#### Instructions to follow:
Report each line of the data below in which "correct" appears.

[[ Recorded data open ]]

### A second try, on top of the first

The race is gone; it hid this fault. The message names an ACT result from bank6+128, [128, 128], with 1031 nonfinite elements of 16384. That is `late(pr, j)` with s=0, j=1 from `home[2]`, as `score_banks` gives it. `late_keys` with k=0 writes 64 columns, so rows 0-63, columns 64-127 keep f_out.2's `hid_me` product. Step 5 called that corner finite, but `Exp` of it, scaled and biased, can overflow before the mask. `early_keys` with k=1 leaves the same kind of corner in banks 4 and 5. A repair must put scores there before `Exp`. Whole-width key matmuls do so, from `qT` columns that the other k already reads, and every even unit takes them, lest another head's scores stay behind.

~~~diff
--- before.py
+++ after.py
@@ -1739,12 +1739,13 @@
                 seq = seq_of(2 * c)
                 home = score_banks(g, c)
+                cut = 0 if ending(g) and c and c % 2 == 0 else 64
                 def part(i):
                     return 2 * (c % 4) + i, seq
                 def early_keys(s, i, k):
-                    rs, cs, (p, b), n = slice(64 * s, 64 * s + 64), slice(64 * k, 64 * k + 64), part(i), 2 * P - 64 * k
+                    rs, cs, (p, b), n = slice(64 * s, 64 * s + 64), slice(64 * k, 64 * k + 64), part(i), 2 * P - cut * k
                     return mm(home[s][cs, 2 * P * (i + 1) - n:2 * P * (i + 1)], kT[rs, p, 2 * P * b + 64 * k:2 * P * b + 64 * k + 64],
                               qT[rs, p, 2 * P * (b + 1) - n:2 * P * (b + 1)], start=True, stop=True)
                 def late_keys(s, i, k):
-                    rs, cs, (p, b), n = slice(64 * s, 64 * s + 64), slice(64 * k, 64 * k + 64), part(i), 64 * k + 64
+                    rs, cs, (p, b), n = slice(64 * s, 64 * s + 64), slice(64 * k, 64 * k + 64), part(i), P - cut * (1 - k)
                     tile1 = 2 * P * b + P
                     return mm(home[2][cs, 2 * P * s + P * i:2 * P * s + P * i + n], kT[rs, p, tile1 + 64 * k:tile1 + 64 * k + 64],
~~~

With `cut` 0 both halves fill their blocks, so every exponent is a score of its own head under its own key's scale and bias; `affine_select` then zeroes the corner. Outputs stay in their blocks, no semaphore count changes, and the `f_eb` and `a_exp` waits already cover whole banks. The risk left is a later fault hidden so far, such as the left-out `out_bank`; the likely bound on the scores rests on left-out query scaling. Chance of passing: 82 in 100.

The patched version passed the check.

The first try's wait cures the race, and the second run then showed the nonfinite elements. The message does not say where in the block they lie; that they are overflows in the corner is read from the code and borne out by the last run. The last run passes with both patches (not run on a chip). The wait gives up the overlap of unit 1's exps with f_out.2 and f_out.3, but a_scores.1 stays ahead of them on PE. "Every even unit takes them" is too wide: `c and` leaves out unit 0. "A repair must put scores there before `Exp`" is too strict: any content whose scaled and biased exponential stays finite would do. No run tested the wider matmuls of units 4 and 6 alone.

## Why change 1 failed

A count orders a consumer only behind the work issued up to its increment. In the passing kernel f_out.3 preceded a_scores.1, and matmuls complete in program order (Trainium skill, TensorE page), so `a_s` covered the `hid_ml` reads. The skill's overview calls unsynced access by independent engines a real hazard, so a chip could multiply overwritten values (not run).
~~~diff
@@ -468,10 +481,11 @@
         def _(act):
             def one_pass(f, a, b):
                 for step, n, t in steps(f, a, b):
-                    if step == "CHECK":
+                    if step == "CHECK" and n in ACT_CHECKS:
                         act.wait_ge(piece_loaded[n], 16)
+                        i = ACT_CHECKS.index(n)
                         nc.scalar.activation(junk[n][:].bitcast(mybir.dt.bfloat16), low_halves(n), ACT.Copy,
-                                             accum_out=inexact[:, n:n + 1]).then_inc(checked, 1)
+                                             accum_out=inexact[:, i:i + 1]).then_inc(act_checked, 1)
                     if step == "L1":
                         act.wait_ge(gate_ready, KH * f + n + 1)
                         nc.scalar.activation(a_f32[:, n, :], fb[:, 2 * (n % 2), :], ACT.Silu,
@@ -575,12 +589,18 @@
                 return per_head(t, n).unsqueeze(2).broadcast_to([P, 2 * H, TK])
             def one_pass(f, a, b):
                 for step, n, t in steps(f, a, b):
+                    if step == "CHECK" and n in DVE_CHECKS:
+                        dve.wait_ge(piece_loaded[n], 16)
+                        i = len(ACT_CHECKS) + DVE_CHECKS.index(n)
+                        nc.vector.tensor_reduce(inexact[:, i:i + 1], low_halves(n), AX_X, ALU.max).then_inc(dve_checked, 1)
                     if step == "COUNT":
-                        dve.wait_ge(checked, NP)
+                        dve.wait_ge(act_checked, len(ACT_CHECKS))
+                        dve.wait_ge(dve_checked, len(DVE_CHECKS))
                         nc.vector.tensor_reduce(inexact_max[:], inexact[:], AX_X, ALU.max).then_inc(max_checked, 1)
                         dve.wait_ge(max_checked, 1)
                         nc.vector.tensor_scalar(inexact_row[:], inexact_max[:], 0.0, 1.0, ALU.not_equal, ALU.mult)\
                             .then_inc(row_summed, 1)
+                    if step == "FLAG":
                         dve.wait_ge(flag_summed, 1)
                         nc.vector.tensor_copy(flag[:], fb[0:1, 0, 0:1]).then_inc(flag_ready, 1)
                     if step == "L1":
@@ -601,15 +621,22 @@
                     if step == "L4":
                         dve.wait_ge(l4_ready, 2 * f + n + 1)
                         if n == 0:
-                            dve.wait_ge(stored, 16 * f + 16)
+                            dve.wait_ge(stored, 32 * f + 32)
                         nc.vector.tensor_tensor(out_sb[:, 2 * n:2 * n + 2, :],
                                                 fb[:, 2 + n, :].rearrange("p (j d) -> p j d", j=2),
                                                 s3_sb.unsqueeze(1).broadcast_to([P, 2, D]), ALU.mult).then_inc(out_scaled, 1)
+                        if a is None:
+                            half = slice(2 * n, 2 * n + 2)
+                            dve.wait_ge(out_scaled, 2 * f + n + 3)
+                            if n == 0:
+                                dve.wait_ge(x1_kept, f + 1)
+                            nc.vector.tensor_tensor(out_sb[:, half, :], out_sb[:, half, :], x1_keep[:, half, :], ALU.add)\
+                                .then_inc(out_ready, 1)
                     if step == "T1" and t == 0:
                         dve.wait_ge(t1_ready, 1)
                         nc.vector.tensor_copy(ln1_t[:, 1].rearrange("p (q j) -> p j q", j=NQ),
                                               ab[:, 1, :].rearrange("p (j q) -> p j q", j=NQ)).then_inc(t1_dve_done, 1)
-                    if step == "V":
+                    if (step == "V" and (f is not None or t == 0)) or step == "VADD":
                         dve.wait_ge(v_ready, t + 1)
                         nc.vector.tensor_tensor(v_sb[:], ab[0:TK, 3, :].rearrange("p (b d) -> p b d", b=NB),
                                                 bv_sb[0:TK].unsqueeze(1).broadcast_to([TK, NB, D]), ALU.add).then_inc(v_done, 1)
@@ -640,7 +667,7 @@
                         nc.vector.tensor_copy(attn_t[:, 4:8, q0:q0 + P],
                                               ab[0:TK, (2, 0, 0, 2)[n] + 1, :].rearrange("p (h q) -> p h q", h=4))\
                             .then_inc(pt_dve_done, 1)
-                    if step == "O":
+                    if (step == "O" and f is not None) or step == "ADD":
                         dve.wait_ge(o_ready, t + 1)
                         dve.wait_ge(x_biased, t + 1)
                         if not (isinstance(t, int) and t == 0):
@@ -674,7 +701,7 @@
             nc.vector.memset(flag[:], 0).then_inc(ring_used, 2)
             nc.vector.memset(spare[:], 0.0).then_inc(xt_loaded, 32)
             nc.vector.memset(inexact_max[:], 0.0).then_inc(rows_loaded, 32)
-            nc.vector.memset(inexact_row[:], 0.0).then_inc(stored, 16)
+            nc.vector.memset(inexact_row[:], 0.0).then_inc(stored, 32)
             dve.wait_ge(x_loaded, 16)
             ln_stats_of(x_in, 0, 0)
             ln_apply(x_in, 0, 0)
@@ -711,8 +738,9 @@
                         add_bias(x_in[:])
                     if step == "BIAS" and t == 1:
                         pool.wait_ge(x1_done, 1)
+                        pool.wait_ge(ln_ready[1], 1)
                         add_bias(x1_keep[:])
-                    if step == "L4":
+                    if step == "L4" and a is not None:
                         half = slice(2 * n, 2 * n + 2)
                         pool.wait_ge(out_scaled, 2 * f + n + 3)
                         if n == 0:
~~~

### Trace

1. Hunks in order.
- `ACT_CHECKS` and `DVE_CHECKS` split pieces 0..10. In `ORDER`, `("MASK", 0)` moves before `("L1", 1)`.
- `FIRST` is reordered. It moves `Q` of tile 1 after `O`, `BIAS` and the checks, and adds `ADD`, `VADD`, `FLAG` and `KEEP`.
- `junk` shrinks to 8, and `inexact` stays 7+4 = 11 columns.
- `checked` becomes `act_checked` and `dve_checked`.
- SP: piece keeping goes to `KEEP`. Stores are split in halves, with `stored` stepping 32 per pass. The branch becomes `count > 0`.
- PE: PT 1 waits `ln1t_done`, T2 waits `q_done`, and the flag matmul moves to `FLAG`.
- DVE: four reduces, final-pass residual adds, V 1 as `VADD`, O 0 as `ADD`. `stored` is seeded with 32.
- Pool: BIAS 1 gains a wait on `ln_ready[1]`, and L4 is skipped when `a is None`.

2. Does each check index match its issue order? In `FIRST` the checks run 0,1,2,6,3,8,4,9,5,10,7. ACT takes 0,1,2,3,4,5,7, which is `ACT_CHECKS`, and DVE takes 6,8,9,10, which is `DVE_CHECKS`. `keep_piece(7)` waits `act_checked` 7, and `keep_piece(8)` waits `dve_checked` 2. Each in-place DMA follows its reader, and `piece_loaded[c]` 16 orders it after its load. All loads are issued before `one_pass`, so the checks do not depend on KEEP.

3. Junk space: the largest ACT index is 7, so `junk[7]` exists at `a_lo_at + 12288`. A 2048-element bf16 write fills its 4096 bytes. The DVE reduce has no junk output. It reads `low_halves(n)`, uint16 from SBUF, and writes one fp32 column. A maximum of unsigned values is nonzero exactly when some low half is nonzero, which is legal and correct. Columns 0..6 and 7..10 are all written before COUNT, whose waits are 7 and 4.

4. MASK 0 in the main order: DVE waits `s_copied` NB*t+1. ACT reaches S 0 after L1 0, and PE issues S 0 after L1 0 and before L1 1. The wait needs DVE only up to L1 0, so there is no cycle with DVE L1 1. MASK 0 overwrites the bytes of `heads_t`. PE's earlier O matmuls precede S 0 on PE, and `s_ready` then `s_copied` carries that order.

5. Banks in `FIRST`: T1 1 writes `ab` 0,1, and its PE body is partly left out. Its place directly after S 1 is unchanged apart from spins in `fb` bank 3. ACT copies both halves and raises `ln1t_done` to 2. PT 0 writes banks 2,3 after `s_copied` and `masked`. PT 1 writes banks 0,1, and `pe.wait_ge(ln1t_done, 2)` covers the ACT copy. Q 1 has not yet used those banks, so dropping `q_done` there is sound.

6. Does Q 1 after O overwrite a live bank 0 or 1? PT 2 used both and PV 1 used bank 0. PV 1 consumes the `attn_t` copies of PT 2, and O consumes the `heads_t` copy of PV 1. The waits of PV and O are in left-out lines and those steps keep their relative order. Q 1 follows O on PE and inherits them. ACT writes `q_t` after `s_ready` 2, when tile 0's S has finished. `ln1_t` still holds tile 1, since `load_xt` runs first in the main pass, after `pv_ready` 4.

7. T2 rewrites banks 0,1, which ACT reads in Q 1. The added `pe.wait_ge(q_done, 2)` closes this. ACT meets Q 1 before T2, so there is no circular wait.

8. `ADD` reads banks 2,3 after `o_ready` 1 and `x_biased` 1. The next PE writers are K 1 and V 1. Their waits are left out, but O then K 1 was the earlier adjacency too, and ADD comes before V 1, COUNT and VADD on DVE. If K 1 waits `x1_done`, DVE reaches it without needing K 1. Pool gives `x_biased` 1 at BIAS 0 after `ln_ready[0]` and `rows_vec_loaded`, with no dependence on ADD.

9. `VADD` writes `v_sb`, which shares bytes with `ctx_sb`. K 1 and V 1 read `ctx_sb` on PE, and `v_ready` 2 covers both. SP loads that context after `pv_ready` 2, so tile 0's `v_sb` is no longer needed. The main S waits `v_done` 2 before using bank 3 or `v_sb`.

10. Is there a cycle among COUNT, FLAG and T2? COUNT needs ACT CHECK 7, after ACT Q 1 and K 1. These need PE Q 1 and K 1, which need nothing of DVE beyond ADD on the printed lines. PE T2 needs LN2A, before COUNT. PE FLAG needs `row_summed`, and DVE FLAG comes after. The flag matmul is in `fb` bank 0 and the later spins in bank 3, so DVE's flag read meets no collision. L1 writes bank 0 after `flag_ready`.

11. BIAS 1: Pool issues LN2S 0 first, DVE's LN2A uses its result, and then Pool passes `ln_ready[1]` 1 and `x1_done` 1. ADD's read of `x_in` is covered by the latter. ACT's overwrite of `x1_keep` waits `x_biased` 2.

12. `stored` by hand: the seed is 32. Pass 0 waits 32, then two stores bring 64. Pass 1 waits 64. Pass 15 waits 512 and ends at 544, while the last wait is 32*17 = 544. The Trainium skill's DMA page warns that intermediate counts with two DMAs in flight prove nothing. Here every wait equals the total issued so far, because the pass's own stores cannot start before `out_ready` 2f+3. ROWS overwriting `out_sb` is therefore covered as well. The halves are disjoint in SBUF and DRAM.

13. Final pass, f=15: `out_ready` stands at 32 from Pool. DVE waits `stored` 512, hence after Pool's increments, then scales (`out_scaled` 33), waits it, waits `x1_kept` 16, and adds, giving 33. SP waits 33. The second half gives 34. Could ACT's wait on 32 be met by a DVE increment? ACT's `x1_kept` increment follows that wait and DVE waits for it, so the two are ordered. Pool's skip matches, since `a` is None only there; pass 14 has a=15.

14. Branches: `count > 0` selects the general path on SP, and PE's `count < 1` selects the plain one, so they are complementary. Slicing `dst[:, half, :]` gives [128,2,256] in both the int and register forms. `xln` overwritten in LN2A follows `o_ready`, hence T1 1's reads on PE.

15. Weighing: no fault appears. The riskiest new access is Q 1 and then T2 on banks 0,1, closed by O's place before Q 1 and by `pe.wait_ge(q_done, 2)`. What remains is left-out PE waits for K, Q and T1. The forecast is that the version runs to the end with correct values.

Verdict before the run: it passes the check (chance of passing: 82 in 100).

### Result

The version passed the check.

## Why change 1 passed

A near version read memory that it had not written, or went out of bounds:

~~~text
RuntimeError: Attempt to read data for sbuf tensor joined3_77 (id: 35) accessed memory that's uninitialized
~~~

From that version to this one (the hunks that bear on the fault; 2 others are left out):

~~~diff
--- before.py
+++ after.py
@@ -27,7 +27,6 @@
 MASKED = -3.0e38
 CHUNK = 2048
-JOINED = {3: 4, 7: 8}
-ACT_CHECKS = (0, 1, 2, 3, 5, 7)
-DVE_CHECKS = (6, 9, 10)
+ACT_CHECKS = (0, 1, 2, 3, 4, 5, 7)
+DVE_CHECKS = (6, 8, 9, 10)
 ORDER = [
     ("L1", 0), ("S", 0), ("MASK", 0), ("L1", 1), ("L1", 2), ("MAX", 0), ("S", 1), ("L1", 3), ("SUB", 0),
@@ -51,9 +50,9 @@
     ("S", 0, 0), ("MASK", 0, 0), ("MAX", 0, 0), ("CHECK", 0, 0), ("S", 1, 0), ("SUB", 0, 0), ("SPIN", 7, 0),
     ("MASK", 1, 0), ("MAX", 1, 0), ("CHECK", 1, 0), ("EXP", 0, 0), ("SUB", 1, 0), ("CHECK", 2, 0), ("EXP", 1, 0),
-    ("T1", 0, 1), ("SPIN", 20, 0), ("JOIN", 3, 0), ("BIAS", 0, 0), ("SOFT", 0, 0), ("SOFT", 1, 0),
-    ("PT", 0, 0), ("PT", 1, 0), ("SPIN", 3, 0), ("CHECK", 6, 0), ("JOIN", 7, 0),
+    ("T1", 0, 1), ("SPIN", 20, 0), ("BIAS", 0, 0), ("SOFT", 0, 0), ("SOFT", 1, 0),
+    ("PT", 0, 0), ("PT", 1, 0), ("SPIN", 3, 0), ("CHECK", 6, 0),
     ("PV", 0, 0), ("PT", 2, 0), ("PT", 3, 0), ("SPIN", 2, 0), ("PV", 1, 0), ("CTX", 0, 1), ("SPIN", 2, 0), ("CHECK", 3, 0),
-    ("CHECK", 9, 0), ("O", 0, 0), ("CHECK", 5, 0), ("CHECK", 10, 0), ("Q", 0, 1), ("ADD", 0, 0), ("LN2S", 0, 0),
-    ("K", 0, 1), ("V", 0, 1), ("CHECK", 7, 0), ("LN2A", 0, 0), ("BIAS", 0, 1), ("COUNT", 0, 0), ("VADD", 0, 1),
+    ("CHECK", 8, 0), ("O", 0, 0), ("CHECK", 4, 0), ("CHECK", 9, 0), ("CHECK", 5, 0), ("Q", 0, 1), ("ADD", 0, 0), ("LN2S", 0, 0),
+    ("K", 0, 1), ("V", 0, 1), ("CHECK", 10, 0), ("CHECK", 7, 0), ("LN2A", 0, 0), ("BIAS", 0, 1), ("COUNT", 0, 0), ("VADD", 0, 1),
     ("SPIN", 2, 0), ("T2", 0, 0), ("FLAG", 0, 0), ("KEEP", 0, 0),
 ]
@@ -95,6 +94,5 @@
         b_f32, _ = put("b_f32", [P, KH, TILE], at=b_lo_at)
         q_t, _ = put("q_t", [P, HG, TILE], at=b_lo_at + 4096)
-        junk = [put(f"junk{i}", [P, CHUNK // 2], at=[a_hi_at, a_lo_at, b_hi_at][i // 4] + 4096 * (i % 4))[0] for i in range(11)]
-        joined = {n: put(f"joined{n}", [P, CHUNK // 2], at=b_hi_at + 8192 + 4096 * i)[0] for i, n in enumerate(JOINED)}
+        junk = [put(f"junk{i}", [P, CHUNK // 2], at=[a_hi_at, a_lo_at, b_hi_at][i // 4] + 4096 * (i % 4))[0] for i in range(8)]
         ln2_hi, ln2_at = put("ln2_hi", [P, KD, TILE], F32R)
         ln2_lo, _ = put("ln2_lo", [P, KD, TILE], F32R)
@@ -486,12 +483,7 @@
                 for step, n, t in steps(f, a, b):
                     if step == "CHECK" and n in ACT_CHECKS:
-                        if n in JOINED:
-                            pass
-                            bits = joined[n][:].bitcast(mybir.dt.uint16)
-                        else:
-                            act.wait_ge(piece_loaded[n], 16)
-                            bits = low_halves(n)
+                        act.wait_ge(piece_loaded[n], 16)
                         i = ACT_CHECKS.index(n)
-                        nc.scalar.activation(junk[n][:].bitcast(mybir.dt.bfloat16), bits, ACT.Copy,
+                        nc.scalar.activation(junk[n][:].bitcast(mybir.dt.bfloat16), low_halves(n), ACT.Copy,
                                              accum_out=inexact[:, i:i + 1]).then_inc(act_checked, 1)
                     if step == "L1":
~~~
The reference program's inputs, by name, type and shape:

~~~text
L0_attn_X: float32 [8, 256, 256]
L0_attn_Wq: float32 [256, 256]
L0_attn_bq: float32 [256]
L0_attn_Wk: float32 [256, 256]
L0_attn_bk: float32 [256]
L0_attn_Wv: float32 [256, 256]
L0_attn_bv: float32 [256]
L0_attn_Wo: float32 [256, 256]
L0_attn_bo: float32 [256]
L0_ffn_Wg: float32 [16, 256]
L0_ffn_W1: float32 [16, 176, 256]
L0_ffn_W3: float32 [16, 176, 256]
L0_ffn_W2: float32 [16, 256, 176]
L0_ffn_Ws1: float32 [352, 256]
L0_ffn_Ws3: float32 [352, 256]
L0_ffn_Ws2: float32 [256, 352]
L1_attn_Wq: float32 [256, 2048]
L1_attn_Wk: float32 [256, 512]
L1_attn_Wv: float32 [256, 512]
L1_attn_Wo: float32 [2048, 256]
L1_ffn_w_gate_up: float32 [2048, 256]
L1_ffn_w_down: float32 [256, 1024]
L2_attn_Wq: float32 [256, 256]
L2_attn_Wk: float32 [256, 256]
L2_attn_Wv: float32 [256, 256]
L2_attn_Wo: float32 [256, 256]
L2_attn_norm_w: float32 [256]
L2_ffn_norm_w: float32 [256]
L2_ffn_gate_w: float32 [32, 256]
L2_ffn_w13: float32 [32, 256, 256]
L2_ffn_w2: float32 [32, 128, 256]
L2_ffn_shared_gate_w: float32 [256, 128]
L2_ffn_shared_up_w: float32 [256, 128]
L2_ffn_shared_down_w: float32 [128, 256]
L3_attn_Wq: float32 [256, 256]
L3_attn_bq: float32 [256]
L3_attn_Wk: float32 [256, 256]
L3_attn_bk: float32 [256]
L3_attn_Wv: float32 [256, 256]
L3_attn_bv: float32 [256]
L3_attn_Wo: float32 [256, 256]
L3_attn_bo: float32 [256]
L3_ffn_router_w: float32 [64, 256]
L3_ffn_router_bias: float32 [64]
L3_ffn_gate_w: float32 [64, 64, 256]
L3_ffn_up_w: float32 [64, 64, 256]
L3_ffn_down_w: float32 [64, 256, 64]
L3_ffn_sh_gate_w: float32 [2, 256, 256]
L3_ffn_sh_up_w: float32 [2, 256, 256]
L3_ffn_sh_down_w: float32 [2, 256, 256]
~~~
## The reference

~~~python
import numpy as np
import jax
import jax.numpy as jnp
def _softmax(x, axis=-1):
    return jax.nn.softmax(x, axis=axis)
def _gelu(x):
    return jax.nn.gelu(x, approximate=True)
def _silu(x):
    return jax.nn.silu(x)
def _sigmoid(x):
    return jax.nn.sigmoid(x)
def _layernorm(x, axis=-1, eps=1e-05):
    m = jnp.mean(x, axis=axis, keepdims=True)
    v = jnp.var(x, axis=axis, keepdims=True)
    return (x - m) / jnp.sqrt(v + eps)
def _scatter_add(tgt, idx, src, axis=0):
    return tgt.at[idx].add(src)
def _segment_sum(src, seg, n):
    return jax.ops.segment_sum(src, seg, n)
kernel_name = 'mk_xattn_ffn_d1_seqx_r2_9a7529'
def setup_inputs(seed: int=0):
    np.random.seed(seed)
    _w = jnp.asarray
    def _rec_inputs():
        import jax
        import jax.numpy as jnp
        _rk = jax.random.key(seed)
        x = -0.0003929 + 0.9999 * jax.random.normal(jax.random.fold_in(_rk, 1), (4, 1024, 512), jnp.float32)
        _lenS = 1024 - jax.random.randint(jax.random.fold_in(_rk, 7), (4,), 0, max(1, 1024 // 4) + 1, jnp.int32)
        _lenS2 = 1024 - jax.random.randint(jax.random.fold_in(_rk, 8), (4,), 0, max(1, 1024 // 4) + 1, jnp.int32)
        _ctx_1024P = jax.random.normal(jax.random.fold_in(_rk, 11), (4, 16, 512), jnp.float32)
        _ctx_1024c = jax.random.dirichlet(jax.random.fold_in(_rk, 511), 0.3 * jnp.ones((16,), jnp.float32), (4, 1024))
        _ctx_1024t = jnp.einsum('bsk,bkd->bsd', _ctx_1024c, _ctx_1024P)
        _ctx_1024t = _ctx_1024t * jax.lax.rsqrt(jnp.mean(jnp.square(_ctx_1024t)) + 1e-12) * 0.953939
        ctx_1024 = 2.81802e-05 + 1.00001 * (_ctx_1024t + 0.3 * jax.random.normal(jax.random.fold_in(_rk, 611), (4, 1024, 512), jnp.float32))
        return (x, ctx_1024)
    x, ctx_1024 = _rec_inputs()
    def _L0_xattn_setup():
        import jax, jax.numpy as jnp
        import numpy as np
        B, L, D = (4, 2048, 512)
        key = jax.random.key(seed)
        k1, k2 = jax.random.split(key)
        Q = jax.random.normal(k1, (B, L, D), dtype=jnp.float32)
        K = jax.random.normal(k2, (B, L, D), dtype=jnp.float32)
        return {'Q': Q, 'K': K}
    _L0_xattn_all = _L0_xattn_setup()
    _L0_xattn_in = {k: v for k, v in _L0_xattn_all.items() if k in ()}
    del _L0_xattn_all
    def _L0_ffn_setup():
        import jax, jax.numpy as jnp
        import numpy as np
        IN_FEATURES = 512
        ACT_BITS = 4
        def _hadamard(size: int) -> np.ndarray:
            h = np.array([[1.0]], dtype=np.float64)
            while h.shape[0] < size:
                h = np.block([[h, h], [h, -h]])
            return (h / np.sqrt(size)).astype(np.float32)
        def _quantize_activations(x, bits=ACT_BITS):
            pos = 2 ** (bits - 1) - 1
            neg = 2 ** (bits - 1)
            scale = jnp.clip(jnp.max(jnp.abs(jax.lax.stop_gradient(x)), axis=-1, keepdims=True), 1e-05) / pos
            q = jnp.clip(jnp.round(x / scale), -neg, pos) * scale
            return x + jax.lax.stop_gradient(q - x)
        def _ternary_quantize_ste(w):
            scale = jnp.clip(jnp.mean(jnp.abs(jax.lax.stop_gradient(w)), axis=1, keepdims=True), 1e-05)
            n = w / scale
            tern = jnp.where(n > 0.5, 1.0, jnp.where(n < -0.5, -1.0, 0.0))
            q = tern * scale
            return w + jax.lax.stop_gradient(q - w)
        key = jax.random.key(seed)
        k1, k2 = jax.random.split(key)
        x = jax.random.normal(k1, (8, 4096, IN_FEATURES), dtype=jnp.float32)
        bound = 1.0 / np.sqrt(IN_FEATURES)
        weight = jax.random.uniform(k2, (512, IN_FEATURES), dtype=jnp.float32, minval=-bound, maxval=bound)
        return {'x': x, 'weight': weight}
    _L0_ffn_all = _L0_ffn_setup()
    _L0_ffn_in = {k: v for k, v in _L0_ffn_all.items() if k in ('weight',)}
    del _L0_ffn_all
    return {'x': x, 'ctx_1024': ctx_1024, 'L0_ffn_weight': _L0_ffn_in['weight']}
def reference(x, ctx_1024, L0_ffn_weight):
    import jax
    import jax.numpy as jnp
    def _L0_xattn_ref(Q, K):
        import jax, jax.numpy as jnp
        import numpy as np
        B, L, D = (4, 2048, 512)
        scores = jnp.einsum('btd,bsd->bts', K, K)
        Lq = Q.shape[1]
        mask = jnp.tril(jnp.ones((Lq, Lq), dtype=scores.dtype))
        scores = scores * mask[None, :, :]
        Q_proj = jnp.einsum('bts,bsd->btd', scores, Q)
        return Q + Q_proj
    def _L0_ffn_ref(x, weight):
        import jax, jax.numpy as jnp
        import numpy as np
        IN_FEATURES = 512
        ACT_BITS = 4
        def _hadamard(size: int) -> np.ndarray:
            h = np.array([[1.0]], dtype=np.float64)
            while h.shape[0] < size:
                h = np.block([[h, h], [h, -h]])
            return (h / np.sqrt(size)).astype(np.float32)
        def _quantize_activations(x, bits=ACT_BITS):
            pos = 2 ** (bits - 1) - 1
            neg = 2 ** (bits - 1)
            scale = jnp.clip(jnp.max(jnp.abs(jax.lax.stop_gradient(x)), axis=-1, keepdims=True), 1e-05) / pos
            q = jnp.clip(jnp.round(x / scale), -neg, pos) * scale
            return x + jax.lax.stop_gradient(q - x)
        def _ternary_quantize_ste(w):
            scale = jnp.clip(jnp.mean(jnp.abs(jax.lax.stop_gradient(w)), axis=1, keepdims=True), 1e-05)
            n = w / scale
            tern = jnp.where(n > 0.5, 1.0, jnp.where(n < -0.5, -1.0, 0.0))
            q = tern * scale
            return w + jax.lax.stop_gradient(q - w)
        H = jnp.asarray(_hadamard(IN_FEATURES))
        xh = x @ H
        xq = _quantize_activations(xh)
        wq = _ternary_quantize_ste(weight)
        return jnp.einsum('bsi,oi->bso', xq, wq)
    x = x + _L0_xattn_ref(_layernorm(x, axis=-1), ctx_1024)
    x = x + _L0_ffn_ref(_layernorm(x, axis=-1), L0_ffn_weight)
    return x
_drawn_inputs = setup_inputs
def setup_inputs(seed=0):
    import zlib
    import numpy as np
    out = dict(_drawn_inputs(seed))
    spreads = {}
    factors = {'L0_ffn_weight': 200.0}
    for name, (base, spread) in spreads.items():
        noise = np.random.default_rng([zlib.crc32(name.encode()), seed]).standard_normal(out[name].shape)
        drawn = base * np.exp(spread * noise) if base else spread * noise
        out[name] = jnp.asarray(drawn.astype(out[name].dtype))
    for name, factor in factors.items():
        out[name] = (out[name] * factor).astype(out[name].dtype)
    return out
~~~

[[ Recorded data closed ]]

#### Solution below:
3. Junk space: the largest ACT index is 7, so `junk[7]` exists at `a_lo_at + 12288`. A 2048-element bf16 write fills its 4096 bytes. The DVE reduce has no junk output. It reads `low_halves(n)`, uint16 from SBUF, and writes one fp32 column. A maximum of unsigned values is nonzero exactly when some low half is nonzero, which is legal and correct. Columns 0..6 and 7..10 are all written before COUNT, whose waits are 7 and 4.
15. Weighing: no fault appears. The riskiest new access is Q 1 and then T2 on banks 0,1, closed by O's place before Q 1 and by `pe.wait_ge(q_done, 2)`. What remains is left-out PE waits for K, Q and T1. The forecast is that the version runs to the end with correct values.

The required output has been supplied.